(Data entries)
■ ■ ■ ■ ■ ■ ■

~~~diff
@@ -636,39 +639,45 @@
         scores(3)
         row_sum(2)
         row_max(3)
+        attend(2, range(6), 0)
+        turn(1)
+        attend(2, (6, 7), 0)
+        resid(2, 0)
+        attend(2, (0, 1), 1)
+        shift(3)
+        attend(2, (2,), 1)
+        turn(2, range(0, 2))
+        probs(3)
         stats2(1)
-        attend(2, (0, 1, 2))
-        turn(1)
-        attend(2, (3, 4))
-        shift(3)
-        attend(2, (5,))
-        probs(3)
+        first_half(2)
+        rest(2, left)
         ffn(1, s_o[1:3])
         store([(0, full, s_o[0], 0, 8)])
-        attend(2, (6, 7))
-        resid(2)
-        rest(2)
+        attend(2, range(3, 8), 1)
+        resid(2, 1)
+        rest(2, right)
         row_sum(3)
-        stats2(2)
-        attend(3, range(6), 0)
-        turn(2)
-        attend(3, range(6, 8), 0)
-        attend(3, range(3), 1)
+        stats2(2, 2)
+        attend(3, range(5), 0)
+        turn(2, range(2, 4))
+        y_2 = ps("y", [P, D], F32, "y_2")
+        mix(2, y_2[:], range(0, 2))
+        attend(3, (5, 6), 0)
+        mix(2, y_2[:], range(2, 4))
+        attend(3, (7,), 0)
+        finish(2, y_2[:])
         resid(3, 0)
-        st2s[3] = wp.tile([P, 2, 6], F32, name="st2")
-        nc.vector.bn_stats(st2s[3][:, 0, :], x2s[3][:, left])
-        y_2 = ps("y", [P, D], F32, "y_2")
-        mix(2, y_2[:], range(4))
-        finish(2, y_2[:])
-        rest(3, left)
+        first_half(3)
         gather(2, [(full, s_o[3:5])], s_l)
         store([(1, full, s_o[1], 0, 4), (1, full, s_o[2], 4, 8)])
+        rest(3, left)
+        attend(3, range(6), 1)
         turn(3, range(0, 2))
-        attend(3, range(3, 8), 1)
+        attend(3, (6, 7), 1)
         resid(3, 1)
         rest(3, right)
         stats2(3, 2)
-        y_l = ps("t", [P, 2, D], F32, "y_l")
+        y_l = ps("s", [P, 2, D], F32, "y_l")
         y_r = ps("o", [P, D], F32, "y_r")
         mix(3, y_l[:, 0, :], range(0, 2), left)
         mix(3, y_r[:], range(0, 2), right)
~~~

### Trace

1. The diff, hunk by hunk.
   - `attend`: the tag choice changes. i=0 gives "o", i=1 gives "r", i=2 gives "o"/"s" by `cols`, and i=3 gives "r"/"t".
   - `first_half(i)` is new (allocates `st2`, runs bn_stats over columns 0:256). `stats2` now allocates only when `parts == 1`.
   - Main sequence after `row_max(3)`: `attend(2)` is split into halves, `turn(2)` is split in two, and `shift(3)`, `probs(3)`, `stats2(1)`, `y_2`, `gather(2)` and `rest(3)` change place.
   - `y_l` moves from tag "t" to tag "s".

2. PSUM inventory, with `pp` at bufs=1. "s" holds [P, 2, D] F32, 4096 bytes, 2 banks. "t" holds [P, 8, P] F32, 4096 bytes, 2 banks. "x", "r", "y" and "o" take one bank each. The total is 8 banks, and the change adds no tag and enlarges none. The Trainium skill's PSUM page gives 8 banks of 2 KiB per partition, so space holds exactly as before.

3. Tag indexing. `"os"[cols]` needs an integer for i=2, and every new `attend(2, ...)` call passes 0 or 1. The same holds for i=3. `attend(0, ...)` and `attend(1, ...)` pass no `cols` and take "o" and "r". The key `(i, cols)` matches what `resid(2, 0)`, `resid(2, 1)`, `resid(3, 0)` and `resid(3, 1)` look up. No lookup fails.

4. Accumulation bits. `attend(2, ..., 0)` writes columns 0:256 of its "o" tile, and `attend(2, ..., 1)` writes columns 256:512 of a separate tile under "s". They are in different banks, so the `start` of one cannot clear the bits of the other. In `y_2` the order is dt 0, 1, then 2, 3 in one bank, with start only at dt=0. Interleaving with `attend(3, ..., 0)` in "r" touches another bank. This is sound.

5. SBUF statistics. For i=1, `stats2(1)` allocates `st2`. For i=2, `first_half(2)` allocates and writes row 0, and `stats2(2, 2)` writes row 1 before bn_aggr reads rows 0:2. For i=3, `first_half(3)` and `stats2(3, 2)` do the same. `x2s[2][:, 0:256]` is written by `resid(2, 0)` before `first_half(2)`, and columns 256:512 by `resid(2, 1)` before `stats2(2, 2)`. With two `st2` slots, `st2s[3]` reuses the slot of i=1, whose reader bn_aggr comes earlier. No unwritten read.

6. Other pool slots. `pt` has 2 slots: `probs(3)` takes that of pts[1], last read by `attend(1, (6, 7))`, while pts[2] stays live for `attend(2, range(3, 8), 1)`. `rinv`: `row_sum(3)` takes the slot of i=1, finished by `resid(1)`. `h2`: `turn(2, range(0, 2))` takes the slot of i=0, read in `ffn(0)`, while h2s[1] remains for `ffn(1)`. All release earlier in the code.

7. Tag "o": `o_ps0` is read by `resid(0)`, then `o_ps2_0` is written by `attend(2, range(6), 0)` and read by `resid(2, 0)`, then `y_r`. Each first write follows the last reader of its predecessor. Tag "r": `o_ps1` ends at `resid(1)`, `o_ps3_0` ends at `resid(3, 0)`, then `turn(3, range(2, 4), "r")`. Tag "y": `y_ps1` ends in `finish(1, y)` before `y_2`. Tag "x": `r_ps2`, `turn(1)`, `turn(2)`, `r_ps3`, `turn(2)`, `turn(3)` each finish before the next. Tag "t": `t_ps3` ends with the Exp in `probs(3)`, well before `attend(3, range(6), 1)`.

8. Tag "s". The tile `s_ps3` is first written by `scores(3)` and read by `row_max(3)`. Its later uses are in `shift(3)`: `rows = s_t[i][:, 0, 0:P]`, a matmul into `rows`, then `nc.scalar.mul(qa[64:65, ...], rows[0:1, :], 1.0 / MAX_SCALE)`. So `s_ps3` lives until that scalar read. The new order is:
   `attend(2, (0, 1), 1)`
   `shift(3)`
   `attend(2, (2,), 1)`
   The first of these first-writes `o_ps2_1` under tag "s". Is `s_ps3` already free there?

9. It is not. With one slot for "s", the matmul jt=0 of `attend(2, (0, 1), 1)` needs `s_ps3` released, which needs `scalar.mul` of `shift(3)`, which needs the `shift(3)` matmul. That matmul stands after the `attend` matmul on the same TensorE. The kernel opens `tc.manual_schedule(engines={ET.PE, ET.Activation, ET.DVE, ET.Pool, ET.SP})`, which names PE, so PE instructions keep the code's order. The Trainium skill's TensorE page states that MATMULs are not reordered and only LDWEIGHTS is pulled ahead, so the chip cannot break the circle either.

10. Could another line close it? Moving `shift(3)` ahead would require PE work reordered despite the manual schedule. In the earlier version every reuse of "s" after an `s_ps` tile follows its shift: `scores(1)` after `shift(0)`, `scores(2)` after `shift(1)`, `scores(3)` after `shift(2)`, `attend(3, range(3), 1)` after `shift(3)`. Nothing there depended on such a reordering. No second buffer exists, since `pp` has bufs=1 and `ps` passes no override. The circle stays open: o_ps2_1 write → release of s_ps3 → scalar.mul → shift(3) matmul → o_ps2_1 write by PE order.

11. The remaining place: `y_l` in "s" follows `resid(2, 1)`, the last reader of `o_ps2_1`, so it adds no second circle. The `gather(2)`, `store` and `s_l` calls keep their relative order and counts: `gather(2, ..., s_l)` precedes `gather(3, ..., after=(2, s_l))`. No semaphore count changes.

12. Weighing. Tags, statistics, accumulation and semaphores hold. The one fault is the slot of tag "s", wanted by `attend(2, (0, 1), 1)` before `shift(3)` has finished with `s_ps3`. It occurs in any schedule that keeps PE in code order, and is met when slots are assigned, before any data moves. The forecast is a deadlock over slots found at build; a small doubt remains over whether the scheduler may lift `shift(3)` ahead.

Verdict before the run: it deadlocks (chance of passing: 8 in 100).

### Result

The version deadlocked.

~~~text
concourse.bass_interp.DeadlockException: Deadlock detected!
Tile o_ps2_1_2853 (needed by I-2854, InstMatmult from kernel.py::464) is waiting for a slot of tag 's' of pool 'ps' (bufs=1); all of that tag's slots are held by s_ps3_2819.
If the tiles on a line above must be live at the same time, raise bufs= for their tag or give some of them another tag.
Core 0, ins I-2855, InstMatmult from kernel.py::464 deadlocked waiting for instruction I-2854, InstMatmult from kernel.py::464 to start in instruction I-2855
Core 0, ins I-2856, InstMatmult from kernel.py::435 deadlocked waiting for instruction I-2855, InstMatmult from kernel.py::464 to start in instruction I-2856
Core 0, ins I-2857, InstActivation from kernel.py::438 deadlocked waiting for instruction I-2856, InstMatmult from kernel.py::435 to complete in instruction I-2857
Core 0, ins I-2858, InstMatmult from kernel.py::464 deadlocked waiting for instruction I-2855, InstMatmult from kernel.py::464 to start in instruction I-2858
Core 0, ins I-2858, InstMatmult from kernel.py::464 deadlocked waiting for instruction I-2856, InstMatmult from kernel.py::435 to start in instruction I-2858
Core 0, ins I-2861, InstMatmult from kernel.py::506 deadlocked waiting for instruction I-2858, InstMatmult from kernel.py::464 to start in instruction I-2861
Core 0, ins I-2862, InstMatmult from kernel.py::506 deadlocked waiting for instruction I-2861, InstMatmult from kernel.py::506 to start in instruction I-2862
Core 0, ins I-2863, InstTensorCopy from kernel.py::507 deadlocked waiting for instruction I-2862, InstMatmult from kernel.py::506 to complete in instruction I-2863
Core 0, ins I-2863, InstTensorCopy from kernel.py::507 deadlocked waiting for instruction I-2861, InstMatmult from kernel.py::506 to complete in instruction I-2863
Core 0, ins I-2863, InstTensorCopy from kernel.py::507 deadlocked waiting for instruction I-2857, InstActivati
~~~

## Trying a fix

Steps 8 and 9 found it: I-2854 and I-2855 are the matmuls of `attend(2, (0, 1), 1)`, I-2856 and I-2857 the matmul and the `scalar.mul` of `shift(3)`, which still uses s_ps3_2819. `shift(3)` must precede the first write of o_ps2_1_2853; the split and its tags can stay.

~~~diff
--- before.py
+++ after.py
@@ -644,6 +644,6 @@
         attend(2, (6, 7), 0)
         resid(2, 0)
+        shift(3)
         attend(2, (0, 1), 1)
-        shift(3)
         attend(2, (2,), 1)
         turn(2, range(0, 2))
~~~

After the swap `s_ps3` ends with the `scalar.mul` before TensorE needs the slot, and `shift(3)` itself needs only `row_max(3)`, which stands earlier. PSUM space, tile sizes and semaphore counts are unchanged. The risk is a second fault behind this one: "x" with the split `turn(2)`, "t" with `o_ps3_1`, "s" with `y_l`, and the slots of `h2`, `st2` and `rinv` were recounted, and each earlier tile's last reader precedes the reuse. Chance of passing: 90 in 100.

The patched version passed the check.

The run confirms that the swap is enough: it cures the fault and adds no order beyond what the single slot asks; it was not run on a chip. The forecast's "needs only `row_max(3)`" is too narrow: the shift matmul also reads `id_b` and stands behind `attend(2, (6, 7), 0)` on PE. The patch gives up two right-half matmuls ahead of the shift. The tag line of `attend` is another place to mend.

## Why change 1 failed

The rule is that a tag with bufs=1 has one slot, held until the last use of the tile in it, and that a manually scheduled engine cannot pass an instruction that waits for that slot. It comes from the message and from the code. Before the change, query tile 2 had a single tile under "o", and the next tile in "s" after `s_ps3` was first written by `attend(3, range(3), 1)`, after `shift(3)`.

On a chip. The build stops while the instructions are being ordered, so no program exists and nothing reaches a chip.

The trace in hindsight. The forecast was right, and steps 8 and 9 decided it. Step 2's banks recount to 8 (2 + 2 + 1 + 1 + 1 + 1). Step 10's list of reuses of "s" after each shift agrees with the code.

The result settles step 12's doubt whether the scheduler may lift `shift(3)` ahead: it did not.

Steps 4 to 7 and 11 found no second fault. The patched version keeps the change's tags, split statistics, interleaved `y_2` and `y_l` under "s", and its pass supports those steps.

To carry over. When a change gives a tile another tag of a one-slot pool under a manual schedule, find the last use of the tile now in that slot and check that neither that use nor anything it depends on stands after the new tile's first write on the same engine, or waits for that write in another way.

■ ■ ■ ■ ■ ■ ■

▶ _Problem requirements_: Every line of the records that includes the word "allocates" should be gathered.

▶ _Answer for this exercise_:
   - `first_half(i)` is new (allocates `st2`, runs bn_stats over columns 0:256). `stats2` now allocates only when `parts == 1`.
5. SBUF statistics. For i=1, `stats2(1)` allocates `st2`. For i=2, `first_half(2)` allocates and writes row 0, and `stats2(2, 2)` writes row 1 before bn_aggr reads rows 0:2. For i=3, `first_half(3)` and `stats2(3, 2)` do the same. `x2s[2][:, 0:256]` is written by `resid(2, 0)` before `first_half(2)`, and columns 256:512 by `resid(2, 1)` before `stats2(2, 2)`. With two `st2` slots, `st2s[3]` reuses the slot of i=1, whose reader bn_aggr comes earlier. No unwritten read.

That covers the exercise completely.